Het opstellen van het integrale omgevingsplan zal hand in hand moeten gaan met inhoudelijke wijziging van lokale verordeningen met bepalingen over de fysieke leefomgeving. De VNG stelt per verordening een handreiking beschikbaar en waar relevant voorbeeldbepalingen en/of voorbeeldregels voor het omgevingsplan.

De meeste lokale verordeningen maken in de eerste periode na inwerkingtreding van de Omgevingswet nog geen deel uit van het omgevingsplan. Als er sprake is van wijziging van de fysieke leefomgeving zullen de regels gedurende de overgangsfase deels opgenomen moeten worden in het omgevingsplan.

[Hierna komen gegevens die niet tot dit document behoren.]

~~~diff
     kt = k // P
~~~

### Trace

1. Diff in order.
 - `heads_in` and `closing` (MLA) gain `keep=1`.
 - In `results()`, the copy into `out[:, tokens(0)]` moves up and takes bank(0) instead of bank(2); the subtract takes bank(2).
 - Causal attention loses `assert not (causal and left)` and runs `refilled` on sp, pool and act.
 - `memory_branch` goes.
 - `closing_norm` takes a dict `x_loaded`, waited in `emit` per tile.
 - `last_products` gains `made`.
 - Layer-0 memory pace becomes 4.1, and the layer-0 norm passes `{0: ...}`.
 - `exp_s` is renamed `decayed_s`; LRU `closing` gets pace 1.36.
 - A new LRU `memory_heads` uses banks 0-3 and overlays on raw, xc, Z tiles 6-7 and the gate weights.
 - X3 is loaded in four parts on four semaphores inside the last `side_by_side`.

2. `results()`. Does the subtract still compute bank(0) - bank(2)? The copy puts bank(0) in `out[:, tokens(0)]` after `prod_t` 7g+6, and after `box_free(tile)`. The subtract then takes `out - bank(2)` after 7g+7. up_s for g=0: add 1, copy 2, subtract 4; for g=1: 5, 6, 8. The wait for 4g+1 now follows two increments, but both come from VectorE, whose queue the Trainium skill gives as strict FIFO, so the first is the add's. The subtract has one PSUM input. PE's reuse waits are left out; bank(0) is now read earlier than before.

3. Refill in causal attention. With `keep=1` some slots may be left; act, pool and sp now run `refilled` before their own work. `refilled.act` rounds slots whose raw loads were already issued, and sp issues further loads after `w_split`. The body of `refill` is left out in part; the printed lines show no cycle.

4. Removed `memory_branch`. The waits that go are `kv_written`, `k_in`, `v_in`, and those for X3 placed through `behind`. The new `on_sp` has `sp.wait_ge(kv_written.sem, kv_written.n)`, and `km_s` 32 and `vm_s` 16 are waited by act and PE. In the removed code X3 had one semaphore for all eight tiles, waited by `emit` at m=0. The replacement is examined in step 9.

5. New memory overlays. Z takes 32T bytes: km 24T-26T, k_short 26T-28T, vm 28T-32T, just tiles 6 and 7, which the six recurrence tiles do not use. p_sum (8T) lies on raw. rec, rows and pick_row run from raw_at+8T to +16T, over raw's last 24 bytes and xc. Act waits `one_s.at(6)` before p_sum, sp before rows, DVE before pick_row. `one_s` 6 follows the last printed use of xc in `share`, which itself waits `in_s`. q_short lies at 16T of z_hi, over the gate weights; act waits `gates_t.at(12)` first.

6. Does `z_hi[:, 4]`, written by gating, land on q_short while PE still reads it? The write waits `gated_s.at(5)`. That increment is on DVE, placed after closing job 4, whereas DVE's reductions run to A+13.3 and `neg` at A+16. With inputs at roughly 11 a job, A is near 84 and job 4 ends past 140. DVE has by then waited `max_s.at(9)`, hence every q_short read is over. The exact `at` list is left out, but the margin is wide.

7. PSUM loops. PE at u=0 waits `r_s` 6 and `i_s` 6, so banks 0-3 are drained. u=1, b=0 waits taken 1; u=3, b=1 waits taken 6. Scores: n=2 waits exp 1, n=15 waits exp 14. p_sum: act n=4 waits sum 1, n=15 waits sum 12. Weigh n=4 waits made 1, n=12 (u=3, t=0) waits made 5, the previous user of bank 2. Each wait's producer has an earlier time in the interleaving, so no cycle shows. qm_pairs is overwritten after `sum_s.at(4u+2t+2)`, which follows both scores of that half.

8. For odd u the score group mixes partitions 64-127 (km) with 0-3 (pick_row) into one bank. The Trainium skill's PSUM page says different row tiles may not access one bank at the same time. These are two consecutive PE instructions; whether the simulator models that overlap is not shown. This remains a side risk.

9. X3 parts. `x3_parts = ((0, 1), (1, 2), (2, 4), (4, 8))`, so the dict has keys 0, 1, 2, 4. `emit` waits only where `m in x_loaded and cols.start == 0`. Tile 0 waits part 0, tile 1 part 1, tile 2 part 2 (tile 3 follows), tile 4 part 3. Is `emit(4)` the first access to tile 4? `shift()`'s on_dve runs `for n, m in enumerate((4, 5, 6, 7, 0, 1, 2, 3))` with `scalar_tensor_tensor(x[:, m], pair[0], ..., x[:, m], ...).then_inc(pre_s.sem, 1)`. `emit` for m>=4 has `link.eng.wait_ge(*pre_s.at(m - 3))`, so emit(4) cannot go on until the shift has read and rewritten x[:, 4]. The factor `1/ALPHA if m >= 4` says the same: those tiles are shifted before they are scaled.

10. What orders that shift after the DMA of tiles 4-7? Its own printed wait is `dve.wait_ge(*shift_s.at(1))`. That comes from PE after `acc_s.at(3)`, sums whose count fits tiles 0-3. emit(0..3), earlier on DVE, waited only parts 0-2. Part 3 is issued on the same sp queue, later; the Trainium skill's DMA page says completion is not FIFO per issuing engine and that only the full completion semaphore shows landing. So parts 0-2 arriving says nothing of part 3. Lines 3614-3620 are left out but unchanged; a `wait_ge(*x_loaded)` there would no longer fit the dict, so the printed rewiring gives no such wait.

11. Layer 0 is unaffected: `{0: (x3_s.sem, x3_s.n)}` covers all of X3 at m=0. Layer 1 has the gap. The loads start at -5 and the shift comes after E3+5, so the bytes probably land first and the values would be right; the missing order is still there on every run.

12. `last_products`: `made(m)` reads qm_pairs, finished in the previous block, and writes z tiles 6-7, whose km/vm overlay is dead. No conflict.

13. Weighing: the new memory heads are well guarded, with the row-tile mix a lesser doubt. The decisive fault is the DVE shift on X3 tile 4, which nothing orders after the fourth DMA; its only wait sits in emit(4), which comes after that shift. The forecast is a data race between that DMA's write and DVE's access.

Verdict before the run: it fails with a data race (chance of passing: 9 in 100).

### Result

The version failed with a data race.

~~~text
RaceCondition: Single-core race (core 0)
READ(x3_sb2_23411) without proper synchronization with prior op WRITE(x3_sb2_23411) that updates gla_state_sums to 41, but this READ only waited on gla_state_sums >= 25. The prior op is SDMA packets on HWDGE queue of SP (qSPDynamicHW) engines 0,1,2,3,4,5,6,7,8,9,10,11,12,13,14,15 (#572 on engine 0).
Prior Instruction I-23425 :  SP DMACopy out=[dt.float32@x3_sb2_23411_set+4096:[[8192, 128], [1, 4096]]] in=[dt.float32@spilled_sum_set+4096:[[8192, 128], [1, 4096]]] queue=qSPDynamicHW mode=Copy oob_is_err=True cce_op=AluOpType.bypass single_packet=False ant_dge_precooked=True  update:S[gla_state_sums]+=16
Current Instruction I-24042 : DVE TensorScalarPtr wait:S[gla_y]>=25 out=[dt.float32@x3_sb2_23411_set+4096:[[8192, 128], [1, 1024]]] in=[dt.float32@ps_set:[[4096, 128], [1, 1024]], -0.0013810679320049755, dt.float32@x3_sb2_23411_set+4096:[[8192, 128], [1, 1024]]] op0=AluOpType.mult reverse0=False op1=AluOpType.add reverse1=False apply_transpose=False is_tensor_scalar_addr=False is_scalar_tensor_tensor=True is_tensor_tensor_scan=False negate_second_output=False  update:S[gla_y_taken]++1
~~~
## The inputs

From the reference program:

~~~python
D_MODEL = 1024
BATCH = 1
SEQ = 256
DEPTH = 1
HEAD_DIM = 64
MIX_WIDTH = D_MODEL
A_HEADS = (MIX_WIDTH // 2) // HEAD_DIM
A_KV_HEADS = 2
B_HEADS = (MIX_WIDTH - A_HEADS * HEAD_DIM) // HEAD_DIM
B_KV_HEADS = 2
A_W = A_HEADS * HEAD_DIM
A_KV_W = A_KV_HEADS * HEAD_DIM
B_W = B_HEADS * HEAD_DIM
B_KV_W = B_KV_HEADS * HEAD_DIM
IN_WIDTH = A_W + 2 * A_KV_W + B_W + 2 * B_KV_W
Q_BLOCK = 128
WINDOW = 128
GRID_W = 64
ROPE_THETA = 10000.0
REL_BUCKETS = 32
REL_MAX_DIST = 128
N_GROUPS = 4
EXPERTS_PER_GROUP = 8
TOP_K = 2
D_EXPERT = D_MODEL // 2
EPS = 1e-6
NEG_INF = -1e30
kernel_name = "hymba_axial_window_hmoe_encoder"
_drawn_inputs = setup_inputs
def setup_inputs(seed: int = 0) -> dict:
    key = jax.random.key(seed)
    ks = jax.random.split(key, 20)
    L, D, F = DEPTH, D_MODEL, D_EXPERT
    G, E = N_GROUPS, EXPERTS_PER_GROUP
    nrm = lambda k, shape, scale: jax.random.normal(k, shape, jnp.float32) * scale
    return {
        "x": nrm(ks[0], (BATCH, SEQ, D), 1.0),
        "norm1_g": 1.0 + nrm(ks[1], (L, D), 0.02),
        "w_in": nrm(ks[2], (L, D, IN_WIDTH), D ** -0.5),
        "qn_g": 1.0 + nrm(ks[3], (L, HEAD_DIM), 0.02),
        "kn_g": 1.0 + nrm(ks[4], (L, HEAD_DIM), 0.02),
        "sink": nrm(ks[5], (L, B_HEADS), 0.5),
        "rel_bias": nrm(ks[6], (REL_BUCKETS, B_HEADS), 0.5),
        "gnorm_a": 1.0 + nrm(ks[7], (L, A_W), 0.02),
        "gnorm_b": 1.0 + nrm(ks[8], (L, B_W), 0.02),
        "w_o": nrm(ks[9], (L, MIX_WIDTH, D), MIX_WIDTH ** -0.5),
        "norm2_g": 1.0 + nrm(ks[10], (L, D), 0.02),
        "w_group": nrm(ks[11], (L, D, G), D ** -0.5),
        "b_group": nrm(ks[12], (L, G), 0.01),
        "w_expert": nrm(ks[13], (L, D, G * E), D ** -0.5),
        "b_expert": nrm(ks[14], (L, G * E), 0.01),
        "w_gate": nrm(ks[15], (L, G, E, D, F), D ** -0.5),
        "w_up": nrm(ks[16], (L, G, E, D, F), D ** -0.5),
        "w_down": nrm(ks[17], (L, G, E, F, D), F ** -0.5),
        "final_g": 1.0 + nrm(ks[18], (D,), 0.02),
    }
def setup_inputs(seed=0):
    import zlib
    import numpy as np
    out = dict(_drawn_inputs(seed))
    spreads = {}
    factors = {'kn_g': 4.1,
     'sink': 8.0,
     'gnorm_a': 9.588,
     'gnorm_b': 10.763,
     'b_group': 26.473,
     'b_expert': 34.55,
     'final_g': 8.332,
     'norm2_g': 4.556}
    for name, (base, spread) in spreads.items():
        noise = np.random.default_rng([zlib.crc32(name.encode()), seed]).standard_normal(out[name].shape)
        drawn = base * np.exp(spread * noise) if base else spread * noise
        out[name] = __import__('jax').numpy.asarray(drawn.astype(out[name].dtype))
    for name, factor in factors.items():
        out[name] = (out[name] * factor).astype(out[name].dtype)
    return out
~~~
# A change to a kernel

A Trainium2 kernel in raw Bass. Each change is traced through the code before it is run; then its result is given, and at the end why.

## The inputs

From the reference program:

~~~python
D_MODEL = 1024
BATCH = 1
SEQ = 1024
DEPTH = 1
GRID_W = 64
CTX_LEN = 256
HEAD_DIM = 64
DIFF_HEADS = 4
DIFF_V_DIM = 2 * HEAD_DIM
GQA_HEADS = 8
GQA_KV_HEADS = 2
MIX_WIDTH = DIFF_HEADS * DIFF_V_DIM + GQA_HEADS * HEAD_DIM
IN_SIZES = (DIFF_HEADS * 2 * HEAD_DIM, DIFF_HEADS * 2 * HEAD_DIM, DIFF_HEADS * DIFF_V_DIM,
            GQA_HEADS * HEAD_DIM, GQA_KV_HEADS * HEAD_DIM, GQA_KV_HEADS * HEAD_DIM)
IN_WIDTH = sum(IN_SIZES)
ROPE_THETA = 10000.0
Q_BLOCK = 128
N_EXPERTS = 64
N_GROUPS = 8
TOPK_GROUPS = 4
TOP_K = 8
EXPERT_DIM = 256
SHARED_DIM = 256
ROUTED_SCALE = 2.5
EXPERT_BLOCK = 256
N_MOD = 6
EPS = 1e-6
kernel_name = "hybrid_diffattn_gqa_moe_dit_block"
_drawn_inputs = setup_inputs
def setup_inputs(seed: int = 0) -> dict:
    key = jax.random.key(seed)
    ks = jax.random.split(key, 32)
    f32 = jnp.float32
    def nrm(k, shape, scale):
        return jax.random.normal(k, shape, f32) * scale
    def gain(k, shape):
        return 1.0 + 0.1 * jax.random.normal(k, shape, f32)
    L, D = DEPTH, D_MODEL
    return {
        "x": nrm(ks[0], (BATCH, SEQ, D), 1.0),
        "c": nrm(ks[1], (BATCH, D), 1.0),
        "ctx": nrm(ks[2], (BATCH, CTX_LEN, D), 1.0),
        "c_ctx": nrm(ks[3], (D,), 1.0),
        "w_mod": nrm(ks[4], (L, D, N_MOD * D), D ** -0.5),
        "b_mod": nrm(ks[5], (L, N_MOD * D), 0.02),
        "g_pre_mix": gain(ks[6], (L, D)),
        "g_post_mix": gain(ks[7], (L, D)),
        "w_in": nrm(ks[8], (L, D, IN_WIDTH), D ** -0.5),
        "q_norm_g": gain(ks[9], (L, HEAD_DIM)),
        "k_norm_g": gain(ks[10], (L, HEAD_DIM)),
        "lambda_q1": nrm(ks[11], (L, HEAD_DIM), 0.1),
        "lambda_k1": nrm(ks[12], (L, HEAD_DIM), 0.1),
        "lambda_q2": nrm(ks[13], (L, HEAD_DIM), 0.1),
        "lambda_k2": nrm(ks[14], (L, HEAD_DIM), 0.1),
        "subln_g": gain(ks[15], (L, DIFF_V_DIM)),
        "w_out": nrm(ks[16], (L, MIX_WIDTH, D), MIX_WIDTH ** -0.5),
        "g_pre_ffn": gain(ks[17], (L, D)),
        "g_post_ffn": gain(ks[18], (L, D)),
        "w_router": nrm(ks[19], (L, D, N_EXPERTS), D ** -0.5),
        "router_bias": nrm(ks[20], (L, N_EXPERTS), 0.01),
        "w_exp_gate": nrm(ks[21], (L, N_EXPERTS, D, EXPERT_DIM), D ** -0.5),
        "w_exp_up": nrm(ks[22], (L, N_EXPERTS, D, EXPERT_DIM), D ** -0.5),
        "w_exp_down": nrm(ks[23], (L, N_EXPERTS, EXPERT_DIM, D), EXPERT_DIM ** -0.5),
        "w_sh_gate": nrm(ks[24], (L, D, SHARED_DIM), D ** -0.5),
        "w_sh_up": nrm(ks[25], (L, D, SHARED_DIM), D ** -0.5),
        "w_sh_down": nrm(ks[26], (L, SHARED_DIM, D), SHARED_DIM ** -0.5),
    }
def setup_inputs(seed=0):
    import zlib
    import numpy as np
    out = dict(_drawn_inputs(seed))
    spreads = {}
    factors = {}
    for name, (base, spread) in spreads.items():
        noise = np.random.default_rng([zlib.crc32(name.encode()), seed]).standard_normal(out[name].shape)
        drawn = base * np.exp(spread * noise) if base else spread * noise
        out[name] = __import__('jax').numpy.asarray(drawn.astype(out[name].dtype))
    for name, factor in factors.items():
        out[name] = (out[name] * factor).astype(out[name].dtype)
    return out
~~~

Na afloop van de overgangsperiode hebben specifieke bepalingen geen rechtskracht meer als deze in een verordening blijven staan en niet opgenomen zijn in een omgevingsplan, terwijl dat volgens de Omgevingswet wel had gemoeten.

De VNG stelt voor de relevante verordeningen handreikingen en voorbeeldbepalingen beschikbaar voor inhoudelijke aanpassing van (model-)verordeningen met bepalingen over de fysieke leefomgeving. NB: Voorbeeldbepalingen hebben niet de status van modelbepalingen. Daarnaast stelt de VNG voorbeeldregels beschikbaar voor de bepalingen waarvan het wenselijk is dat ze worden opgenomen in het omgevingsplan.